Id. at 573 (footnote omitted).  

25      Similarly, in this case, the defendants are alleged to have engaged in a scheme to steal money over a period of time from multiple victims.  We therefore conclude that the individual acts of theft can be considered as a single offense involving more than $2500 for purposes of establishing felony theft.

26      Because we conclude that the complaint properly alleges a WOCCA claim with respect to felony theft, we need not decide whether the complaint adequately alleges acts of mail fraud, even though the parties dispute the issue.  See Patrick Fur Farm, Inc. v. United Vaccines, Inc., 2005 WI App 190, ¶8 n.1, 286 Wis. 2d 774, 703 N.W.2d 707 (“[W]e decide cases on the narrowest possible grounds.”). 

27      We further conclude that the voluntary payment doctrine does not apply to preclude MBS’s WOCCA claim.  Similar to Wis. Stat. §§ 100.207 and 100.18, the purpose of the WOCCA is to compensate parties that have been injured by racketeering and to deter such behavior.  See Wis. Stat. § 946.81 (“The legislature finds that a severe problem is posed in this state by the increasing organization among certain criminal elements and the increasing extent to which criminal activities and funds acquired as a result of criminal activity are being directed to and against the legitimate economy of the state. The legislature declares that the intent of the Wisconsin Organized Crime Control Act is to impose sanctions against this subversion of the economy by organized criminal elements and to provide compensation to private persons injured thereby.”).  Also, as we recently held in S.C. Johnson & Son, Inc. v. Morris, 2010 WI App 6, ¶33, 322 Wis. 2d 766, 799 N.W.2d 19, the remedial provisions of the WOCCA are to be given “liberal construction.”  Given the statutory purpose and the mandate that the statute is to be construed broadly to effectuate its manifest purpose, we conclude that applying the voluntary payment doctrine would frustrate the purpose of the WOCCA.  Cf. MBS II, 338 Wis. 2d 647, ¶82 (“[T]he conflict between the statute’s purpose and the common law defense leaves no doubt that the legislature intended that the common law defense should not be applied to bar claims under the statute.”).  Consequently, we hold that the voluntary payment doctrine does not, in fact, bar MBS’s WOCCA claims.  Therefore, because MBS has stated a valid WOCCA claim, and because the voluntary payment doctrine does not apply, we deny defendants’ motion to dismiss.

Conclusion

28      In light of the foregoing, we affirm the part of the trial court’s order denying ILD’s motion to dismiss MBS’s § 100.207(2) claim; reverse the part of the trial court’s order granting ILD’s motion to dismiss MBS’s § 100.207(3)(a) claim; reverse the part of the trial court’s order granting defendants’ motion to dismiss MBS’s § 100.18 claim; and reverse the part of the trial court’s order granting defendants’ motion to dismiss MBS’s WOCCA claim. 

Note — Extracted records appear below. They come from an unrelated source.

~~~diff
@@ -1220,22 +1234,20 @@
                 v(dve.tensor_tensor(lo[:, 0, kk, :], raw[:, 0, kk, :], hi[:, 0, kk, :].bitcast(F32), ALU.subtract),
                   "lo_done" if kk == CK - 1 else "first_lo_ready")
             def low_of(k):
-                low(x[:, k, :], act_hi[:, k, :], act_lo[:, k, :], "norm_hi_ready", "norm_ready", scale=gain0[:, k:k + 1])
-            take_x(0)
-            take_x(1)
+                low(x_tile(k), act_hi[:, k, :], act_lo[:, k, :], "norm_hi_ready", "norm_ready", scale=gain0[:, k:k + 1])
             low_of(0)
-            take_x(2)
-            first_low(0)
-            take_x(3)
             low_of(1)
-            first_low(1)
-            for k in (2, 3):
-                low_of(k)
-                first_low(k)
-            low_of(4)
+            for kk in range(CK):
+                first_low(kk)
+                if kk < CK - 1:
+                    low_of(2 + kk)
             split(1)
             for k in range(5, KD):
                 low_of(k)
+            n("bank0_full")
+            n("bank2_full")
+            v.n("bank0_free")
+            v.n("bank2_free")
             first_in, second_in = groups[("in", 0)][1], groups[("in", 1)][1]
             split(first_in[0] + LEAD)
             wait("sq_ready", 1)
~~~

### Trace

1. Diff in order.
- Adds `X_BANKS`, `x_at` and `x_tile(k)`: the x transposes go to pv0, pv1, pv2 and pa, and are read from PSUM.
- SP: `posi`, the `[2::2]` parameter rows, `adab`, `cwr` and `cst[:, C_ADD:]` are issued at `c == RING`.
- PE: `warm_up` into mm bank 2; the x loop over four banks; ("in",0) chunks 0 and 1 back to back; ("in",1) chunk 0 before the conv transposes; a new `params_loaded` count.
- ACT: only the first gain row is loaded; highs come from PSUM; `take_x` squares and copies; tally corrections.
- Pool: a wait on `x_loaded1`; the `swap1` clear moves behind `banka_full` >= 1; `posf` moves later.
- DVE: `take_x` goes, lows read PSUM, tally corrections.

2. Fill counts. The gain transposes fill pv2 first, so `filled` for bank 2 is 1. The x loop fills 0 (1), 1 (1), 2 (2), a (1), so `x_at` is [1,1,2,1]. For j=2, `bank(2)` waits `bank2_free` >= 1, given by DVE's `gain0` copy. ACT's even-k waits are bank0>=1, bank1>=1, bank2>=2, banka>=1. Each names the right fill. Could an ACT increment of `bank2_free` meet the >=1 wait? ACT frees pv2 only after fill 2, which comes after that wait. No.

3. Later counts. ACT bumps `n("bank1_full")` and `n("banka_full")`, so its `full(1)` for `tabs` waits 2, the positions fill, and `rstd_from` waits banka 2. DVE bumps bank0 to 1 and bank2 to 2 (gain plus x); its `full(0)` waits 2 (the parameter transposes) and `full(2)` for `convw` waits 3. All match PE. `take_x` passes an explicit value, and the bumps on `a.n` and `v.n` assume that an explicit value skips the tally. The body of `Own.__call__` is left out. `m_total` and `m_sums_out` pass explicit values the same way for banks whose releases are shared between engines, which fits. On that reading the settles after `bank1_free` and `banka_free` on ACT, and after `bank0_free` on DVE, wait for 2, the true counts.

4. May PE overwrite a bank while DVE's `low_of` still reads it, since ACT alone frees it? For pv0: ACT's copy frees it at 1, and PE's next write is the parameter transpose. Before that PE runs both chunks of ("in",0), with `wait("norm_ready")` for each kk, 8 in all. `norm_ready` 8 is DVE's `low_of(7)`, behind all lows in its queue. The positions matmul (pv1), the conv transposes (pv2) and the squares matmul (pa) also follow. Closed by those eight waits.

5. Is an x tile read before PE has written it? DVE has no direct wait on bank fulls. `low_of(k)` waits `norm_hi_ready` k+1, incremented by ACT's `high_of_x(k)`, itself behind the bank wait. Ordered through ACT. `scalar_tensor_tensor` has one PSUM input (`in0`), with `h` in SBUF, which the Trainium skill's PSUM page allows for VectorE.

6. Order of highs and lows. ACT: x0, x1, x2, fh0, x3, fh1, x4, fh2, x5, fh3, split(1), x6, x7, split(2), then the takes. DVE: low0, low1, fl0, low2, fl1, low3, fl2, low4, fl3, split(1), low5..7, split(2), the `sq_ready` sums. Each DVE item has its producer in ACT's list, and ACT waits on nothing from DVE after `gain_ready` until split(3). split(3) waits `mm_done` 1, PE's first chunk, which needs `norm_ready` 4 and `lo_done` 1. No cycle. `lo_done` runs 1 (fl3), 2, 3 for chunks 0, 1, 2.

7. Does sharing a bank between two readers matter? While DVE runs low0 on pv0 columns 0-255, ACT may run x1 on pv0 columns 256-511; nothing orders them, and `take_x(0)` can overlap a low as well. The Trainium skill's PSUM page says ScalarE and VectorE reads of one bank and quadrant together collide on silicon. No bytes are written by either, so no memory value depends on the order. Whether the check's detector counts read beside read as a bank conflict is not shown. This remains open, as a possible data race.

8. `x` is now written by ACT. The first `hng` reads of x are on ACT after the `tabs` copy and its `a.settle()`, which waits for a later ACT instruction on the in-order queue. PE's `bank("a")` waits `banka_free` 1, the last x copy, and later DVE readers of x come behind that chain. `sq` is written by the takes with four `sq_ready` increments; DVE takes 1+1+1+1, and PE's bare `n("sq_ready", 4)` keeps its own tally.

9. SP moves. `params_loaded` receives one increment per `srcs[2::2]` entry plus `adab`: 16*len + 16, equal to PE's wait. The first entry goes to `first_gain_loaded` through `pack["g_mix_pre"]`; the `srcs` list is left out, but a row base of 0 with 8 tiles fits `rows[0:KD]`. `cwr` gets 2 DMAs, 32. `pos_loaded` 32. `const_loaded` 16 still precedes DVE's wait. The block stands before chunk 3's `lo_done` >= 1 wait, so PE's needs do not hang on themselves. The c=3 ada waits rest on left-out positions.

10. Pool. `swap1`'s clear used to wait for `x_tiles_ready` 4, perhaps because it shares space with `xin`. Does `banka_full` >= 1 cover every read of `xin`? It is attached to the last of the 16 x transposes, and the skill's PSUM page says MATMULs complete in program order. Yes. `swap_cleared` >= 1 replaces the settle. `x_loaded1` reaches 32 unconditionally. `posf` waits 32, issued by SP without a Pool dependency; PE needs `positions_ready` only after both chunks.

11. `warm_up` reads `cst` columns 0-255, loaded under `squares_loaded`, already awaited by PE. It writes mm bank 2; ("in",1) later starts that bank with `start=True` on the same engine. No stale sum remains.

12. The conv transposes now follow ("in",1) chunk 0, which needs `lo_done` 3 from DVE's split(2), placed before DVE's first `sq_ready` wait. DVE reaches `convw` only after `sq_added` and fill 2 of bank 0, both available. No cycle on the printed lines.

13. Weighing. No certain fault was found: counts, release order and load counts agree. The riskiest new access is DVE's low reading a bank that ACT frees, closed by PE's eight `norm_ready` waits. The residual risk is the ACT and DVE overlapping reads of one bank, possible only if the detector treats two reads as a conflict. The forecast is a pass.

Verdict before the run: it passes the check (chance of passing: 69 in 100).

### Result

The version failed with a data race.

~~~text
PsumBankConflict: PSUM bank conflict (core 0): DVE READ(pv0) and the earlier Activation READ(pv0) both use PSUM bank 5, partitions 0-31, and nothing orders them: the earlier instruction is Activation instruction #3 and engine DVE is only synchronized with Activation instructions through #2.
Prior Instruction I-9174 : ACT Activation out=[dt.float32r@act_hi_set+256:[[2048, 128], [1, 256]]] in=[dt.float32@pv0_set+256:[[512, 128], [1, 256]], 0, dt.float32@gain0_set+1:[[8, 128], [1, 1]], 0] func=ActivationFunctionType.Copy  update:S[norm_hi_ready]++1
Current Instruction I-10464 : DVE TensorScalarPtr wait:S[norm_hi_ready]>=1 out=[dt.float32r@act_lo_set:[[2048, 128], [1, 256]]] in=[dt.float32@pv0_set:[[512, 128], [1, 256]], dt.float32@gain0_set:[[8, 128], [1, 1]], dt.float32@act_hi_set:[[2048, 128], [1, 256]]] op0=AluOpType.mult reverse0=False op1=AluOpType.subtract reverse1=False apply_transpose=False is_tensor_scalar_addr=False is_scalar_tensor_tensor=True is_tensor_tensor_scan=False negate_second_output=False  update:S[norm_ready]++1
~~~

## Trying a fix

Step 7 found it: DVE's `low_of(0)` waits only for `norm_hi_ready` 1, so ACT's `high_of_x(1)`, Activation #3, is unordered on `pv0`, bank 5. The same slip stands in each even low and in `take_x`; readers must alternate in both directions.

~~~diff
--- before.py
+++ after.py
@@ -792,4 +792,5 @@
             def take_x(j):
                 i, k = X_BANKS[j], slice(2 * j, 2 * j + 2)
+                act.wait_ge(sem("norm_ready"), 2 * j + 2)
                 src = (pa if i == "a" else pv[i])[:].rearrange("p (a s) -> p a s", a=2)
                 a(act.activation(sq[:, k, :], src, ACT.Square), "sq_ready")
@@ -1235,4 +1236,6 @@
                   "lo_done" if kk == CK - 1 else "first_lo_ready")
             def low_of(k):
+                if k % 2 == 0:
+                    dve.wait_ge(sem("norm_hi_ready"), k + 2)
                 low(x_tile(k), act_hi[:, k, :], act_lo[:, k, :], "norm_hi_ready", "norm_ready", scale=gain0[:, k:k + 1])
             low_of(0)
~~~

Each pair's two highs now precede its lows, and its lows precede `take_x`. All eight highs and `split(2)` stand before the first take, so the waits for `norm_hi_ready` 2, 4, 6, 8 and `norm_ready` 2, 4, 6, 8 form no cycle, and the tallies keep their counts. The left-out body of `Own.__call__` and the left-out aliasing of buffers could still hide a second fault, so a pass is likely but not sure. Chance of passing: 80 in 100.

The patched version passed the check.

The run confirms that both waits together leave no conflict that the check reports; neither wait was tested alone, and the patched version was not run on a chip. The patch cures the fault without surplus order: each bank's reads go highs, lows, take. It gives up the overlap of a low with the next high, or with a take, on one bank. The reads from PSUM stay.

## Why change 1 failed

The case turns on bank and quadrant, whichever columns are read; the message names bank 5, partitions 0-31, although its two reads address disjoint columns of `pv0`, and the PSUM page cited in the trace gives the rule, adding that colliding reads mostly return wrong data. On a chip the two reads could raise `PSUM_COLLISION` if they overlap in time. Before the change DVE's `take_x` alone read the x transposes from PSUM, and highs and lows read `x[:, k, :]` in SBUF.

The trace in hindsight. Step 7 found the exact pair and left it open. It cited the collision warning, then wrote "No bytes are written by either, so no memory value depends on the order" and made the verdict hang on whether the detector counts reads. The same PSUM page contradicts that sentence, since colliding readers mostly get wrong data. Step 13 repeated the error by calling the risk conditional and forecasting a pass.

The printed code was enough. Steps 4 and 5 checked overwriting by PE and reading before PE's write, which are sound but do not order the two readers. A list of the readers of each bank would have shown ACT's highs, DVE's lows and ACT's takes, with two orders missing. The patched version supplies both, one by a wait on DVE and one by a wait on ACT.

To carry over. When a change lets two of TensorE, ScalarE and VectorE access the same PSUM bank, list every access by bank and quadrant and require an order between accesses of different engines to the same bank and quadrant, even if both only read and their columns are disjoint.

            By the Court.— Order affirmed in part; reversed in part.

 

 


 

 



[1]  All references to the Wisconsin Statutes are to the 2009-10 version unless otherwise noted.

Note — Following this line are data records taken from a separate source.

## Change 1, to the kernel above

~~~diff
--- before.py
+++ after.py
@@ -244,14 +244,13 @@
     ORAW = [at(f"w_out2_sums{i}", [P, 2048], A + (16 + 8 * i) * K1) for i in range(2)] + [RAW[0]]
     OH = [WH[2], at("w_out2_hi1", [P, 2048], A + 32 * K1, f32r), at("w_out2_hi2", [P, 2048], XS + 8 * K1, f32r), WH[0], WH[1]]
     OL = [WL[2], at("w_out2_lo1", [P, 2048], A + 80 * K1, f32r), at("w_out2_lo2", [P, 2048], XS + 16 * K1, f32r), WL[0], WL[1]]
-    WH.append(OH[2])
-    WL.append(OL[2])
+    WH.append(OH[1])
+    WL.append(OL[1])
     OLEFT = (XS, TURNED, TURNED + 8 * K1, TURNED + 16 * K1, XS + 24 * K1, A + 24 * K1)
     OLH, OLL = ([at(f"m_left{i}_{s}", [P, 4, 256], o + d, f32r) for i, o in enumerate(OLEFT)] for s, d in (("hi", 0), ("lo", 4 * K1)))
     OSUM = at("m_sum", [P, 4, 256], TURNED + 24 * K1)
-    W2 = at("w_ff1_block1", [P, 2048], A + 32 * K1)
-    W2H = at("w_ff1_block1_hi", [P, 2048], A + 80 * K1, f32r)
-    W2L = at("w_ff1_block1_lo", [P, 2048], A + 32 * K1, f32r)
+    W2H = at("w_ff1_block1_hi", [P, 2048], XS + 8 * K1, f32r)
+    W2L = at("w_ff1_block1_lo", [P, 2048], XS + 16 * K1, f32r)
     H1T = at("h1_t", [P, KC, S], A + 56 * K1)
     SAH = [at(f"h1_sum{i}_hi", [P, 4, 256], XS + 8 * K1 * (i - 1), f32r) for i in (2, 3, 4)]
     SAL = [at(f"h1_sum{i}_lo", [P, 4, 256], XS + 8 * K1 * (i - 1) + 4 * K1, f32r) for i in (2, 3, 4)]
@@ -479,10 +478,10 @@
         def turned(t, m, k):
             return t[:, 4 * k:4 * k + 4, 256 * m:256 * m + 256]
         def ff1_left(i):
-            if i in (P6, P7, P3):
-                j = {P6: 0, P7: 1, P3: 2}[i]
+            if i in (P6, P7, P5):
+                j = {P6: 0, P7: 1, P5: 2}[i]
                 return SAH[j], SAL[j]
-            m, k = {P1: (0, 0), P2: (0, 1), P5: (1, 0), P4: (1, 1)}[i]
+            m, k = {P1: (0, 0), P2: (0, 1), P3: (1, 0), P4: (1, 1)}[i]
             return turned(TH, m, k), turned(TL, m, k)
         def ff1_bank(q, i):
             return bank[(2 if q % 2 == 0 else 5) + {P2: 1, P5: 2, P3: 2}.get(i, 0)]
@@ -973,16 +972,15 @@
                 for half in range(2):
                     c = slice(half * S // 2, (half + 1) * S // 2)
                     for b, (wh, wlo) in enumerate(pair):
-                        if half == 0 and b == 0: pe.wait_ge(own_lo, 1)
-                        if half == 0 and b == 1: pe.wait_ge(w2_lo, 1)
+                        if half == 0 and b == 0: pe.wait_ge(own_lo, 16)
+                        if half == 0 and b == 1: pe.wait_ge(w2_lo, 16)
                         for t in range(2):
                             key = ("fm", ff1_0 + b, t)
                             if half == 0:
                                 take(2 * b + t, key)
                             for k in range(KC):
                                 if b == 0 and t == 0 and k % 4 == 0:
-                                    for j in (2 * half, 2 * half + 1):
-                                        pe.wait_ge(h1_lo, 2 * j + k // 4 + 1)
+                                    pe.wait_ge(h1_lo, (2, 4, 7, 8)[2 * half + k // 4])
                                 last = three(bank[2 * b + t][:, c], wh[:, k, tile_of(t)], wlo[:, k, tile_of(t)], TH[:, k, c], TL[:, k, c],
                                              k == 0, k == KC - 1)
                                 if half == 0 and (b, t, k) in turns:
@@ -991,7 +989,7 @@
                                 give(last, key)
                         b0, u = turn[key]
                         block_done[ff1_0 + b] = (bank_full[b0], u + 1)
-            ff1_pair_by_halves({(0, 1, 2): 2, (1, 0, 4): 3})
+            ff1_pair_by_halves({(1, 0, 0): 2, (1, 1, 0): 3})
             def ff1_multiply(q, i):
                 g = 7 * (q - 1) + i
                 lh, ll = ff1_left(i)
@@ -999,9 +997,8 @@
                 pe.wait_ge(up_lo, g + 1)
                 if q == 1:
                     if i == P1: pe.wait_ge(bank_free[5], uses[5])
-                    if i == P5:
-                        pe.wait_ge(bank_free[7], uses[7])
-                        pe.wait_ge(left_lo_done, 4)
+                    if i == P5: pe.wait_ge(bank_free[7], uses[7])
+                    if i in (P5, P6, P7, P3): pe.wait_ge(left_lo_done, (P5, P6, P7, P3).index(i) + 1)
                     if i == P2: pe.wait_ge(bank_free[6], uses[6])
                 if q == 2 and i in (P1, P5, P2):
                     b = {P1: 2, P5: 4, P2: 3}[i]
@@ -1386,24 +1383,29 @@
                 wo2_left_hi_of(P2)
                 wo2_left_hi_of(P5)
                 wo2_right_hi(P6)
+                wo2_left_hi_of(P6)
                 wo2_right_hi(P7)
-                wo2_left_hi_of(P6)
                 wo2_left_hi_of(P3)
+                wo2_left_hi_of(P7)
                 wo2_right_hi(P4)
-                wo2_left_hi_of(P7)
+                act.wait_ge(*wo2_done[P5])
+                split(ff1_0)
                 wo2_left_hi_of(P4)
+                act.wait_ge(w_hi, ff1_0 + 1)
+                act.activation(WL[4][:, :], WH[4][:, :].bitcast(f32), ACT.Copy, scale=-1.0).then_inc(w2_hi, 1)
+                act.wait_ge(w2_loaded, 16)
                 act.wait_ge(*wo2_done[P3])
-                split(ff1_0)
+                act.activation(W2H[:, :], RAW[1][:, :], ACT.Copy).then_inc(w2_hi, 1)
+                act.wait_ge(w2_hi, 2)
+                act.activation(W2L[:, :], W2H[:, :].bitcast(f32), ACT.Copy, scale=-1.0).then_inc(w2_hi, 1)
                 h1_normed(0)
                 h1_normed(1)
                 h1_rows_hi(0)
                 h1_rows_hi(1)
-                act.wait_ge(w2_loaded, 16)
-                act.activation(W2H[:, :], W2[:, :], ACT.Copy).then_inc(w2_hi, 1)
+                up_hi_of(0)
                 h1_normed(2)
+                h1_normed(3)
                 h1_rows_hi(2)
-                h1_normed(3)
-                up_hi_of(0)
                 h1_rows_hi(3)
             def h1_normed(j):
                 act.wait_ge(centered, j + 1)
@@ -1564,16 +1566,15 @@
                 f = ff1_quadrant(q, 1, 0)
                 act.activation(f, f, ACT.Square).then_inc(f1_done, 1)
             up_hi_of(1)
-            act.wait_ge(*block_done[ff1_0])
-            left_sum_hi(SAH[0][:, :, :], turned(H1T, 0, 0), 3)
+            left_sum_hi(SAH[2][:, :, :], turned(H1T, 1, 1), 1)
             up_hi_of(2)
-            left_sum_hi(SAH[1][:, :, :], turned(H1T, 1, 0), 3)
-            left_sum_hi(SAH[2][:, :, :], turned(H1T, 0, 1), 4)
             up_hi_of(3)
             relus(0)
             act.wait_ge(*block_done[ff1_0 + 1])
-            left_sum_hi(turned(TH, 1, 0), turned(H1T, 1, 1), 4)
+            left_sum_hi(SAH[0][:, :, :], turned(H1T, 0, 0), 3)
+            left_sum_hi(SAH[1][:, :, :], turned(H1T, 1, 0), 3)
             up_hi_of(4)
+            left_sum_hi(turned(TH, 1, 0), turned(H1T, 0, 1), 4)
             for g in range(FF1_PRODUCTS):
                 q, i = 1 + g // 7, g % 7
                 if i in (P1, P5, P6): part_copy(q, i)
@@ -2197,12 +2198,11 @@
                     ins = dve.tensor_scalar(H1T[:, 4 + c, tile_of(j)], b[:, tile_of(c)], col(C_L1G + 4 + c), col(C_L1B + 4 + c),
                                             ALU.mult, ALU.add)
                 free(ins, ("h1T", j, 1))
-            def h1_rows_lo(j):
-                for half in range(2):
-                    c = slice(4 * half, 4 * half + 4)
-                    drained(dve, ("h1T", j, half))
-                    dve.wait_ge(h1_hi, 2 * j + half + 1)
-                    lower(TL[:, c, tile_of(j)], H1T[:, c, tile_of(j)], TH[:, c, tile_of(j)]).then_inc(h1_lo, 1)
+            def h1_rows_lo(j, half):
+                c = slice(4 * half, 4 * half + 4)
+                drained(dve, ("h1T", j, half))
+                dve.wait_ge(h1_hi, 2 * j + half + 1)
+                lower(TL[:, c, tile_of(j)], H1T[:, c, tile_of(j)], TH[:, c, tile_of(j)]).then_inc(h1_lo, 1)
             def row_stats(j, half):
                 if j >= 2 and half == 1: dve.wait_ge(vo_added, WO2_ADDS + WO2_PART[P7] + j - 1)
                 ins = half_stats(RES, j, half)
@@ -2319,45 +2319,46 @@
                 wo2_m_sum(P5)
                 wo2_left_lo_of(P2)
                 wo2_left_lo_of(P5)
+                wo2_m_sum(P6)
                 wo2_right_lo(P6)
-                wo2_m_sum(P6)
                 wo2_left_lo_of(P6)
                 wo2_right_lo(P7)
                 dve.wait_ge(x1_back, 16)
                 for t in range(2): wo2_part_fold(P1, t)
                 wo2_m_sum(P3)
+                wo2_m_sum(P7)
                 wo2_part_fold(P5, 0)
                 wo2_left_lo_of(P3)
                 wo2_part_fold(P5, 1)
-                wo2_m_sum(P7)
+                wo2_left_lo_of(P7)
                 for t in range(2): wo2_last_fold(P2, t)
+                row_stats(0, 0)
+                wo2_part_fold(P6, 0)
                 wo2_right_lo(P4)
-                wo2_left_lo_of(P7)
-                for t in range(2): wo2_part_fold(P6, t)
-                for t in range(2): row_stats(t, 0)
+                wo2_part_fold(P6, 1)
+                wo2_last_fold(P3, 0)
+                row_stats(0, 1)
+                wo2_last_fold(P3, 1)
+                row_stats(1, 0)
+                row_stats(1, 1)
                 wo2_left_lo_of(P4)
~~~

[2]  To the extent the parties argue issues not addressed by this opinion, we conclude that our decision resolves all dispositive issues.  See Patrick Fur Farm, Inc. v. United Vaccines, Inc., 2005 WI App 190, ¶8 n.1, 286 Wis. 2d 774, 703 N.W.2d 707 (“[W]e decide cases on the narrowest possible grounds.”). 

[3]  As will be discussed herein, the trial court granted defendants’ motion to dismiss MBS’s WOCCA claim on grounds that it was precluded by the voluntary payment doctrine.  It did not otherwise discuss whether MBS’s WOCCA claim was properly pled.